Gold's price has been a subject interest to economists for some time because; the gold used for industrial purposes and jewelry far exceeds the amount of gold that is mined each year. The difference has been made up by gold taken out of inventory in one place or another but recent events will cause a new chapter to be written on its value. The central banks of the world have pretty much determined that while gold is pretty, it no longer has value as a medium of exchange between nations and has long since ceased to be a backing for currencies.


Thus, many nations have begun to unload their hoard with the result that while gold has historically played the role of a safe harbor during times of international crisis, during the recent collapse of Asian economies the price of gold has regularly hit new lows for the last decade or more.

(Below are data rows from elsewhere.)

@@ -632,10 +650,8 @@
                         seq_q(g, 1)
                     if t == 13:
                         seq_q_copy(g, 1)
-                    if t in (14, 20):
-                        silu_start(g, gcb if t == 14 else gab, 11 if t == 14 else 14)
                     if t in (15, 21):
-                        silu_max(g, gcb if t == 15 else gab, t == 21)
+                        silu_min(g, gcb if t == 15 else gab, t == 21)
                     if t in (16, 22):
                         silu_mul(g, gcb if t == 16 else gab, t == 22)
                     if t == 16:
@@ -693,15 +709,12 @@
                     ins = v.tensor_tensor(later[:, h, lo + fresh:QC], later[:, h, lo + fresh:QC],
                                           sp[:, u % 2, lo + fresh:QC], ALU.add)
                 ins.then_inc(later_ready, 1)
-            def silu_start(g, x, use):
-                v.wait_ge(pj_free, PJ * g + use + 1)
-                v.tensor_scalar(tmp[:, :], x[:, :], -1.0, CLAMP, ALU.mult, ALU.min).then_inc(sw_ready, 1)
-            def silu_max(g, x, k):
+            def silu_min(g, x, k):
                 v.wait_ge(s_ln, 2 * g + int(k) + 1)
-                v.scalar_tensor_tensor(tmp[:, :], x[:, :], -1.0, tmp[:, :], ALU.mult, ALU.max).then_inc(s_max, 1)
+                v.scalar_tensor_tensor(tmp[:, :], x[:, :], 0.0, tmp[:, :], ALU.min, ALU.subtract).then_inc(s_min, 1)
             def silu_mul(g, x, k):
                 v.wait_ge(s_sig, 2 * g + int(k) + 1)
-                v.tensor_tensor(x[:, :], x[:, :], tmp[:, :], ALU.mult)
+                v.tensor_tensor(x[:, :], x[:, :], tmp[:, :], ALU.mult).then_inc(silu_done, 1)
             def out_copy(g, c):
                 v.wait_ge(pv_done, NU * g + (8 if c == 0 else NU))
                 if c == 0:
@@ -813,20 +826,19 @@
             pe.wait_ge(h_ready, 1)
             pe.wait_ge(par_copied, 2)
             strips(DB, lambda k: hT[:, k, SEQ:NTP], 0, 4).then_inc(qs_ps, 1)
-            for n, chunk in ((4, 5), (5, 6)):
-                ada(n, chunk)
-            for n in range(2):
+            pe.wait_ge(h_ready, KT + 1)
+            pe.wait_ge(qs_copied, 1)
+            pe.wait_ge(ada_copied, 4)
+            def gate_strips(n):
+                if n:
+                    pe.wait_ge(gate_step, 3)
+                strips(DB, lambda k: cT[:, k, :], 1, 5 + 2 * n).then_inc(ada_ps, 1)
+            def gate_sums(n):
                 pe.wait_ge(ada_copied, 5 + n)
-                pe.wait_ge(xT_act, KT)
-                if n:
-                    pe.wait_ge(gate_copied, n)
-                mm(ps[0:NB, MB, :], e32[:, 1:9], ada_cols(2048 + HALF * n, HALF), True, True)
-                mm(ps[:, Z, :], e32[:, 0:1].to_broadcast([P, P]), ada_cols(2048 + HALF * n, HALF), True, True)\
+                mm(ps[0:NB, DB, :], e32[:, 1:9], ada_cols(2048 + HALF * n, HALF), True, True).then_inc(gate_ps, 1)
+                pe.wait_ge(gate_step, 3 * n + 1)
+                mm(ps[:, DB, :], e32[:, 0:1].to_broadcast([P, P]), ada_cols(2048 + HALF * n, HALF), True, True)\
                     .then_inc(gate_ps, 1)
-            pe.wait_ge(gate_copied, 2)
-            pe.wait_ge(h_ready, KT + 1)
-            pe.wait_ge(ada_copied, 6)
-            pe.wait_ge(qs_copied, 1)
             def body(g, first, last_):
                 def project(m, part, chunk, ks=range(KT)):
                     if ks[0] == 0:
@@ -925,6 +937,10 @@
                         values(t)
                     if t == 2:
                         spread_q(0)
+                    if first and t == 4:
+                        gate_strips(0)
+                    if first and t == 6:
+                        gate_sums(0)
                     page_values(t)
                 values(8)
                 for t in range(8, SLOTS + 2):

Australia, a major gold producer and Switzerland and major holder have both made public their belief that gold is dispensable and numerous countries such as Belgium, the Netherlands and Canada have started unloading their holdings. Argentina for example, has literally disposed of all of the gold it held in its central bank while the fiscally conservative United States Federal Reserve Board has indicated publicly that gold has lost its luster in almost every respect. What has occurred in the world is the historically unsuccessful "fiat by mandate" approach to national currencies. Must economists predict that the new central bank planned for the EU will not hold the precious metal and informed sources have indicated the American Federal Reserve has been evaluating the effect of its sale.

Argentina's sale of gold came with some fanfare that what it was doing was selling the yellow metal and replacing it with U. S. Government Securities. This was a most interesting approach, they were able to stabilize their currency with the backing of the dollar and at the same time earn interest on their money. While it costs money to store gold, you can use money for what it can buy. Thus, when the most recent Brazilian currency collapse took place, Argentina was not immediately brought to its knees and may ride out the storm. If Argentina weathers the current economic turmoil, it will mark a Hallmark for the country, because every time Brazil has sneezed in the past, Argentina has caught cold.

Gold not only has provided a safe harbor for investors concerned about political developments in one region or other. The trouble with gold though, is the fact that it just isn't portable enough. Diamonds travel much better, but the best of all is the debit card which can contain literally all the money in the world and if you didn't have the key to unlock it, no one would know it was even there.